Here is the task for the records below: repeat exactly the lines from the one with "Verdict before the" to the one with "Current Instruction I-723", both included, and nothing else.

Records from a data source
= = = =
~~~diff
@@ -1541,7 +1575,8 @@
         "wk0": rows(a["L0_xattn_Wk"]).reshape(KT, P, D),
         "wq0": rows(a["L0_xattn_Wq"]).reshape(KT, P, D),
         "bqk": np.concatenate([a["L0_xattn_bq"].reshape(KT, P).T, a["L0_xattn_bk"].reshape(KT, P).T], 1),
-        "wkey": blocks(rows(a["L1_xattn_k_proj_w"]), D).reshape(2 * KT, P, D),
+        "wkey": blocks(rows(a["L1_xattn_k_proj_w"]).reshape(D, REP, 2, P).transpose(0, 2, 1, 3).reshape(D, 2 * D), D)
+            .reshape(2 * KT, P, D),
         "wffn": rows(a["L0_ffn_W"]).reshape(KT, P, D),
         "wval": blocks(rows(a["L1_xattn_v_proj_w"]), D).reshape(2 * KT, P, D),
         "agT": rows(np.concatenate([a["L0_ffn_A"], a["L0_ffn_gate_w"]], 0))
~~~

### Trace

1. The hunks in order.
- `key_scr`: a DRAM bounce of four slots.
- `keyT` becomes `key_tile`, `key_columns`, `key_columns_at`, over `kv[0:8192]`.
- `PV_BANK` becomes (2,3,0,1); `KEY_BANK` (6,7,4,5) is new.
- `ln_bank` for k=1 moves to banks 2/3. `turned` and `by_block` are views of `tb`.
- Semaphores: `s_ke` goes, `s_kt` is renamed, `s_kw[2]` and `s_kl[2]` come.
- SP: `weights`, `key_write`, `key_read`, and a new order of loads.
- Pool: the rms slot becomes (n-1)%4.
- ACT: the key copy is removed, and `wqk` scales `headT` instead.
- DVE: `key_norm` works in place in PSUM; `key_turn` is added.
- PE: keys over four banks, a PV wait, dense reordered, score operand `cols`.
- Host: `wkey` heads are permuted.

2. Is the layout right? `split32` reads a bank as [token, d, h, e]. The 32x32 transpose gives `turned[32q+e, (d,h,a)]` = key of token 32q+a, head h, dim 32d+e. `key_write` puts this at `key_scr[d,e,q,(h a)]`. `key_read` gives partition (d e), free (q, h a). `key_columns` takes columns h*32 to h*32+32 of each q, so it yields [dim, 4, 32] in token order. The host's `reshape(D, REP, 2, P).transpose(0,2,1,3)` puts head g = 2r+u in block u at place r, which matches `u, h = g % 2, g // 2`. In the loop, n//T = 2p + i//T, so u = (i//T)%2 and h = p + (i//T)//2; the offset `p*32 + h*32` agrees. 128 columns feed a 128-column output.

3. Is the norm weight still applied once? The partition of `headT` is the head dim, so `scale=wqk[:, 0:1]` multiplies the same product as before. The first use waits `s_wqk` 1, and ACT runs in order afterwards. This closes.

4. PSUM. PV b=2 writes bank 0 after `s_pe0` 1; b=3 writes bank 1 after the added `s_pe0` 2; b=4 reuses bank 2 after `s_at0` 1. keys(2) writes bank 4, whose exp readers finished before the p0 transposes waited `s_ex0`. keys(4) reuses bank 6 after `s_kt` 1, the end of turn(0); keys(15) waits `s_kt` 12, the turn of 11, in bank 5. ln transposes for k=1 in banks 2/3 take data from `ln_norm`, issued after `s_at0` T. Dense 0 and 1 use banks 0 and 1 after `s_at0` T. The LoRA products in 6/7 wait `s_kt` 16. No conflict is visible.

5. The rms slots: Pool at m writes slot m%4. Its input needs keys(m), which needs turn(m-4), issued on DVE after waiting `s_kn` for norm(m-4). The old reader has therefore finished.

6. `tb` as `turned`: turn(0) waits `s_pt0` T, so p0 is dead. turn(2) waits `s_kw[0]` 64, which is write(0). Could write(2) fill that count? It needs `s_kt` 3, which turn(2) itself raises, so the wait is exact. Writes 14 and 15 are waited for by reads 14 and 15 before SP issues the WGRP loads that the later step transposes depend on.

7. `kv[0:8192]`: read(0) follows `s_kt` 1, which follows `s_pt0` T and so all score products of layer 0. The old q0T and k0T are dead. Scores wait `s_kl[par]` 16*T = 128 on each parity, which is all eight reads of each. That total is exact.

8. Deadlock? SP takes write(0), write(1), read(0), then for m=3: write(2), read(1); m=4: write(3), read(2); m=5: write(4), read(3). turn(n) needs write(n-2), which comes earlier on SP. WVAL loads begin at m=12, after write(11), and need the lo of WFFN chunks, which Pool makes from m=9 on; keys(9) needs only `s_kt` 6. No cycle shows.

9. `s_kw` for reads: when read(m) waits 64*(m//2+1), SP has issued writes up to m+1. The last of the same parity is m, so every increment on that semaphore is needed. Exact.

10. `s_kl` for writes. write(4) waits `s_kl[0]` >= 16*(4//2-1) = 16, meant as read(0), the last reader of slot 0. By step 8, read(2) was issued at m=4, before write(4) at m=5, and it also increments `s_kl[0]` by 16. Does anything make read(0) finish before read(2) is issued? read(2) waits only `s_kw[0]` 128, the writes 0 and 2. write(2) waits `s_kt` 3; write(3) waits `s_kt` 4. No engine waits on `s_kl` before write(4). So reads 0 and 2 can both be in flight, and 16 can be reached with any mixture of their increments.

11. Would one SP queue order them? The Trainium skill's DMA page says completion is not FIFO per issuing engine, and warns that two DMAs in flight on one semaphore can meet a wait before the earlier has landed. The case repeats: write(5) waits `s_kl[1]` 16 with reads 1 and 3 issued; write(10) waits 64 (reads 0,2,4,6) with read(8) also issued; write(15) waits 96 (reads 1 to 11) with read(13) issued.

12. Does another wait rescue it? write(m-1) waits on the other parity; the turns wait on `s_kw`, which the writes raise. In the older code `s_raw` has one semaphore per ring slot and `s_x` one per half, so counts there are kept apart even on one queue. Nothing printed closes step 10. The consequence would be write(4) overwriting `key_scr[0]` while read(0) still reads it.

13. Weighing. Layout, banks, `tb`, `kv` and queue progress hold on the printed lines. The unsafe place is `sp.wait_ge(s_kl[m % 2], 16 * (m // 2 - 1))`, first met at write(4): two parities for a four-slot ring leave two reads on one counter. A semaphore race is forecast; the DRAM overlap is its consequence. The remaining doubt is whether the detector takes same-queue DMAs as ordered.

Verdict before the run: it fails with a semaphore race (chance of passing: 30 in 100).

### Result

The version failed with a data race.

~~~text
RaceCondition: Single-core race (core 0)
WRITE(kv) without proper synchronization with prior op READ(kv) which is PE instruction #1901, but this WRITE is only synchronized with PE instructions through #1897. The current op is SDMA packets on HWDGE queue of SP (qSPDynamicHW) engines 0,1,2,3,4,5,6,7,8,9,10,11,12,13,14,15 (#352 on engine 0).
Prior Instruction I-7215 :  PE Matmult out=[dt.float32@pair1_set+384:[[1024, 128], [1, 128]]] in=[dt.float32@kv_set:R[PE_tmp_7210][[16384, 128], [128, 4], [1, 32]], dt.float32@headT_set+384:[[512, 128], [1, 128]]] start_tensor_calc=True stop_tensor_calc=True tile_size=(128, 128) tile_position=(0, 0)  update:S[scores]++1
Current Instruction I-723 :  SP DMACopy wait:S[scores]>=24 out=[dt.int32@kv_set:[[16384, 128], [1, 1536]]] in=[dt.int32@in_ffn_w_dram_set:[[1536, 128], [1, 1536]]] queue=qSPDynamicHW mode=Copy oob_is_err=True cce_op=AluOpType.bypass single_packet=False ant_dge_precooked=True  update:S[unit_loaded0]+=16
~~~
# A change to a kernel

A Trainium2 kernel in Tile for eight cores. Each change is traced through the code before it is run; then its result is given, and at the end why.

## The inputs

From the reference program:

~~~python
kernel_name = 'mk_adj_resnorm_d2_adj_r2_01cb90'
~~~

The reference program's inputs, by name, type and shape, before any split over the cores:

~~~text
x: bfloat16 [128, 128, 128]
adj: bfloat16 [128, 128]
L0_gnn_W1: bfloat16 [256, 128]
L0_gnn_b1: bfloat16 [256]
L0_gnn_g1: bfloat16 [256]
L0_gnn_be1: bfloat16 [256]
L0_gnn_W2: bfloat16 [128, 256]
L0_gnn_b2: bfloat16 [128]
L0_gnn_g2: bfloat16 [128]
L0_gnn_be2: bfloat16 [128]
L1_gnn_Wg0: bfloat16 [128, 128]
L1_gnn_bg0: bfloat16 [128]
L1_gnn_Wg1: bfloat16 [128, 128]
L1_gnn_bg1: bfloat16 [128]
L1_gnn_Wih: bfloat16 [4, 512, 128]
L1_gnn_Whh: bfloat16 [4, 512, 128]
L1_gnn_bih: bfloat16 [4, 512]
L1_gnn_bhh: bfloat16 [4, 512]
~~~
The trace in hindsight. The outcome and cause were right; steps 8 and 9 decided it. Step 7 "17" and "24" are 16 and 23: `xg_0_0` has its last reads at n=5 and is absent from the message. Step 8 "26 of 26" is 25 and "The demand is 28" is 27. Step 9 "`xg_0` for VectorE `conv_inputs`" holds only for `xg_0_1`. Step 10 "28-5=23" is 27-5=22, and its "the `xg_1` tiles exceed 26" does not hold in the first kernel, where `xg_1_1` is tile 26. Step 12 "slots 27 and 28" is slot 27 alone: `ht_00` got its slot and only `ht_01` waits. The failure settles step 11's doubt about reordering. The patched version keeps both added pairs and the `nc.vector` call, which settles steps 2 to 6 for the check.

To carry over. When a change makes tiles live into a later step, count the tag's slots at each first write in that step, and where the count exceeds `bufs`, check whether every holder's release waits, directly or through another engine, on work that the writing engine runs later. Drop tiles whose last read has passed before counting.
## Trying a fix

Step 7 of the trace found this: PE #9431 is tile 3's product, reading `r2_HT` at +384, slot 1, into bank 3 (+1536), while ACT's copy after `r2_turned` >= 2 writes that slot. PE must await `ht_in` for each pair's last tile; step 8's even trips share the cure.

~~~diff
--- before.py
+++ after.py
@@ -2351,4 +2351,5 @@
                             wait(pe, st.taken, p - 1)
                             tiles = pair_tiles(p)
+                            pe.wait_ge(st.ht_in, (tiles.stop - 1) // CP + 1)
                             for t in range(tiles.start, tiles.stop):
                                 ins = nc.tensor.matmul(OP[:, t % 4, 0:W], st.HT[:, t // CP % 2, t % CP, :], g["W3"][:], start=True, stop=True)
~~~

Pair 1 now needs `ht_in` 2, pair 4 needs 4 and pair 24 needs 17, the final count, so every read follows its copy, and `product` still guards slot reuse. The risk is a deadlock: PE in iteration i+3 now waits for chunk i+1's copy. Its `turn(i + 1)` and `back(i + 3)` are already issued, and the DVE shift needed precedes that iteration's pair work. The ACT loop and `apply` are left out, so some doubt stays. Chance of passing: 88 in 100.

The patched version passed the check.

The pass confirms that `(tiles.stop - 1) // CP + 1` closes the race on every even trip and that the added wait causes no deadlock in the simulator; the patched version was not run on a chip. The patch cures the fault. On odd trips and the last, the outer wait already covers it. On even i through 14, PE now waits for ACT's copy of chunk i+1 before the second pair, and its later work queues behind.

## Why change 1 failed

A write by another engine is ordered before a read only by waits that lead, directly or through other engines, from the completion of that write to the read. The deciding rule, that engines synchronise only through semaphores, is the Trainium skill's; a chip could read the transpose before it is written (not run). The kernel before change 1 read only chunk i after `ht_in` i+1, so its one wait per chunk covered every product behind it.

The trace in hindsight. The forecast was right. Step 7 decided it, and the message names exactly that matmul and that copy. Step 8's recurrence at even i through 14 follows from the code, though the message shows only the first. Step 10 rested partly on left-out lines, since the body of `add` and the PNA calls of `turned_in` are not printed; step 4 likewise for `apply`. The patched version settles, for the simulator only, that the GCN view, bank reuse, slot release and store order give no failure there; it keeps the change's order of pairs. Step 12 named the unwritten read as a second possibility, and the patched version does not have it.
= = = =
◆ Your solution ◆
Verdict before the run: it fails with a semaphore race (chance of passing: 30 in 100).

### Result

The version failed with a data race.

~~~text
RaceCondition: Single-core race (core 0)
WRITE(kv) without proper synchronization with prior op READ(kv) which is PE instruction #1901, but this WRITE is only synchronized with PE instructions through #1897. The current op is SDMA packets on HWDGE queue of SP (qSPDynamicHW) engines 0,1,2,3,4,5,6,7,8,9,10,11,12,13,14,15 (#352 on engine 0).
Prior Instruction I-7215 :  PE Matmult out=[dt.float32@pair1_set+384:[[1024, 128], [1, 128]]] in=[dt.float32@kv_set:R[PE_tmp_7210][[16384, 128], [128, 4], [1, 32]], dt.float32@headT_set+384:[[512, 128], [1, 128]]] start_tensor_calc=True stop_tensor_calc=True tile_size=(128, 128) tile_position=(0, 0)  update:S[scores]++1
Current Instruction I-723 :  SP DMACopy wait:S[scores]>=24 out=[dt.int32@kv_set:[[16384, 128], [1, 1536]]] in=[dt.int32@in_ffn_w_dram_set:[[1536, 128], [1, 1536]]] queue=qSPDynamicHW mode=Copy oob_is_err=True cce_op=AluOpType.bypass single_packet=False ant_dge_precooked=True  update:S[unit_loaded0]+=16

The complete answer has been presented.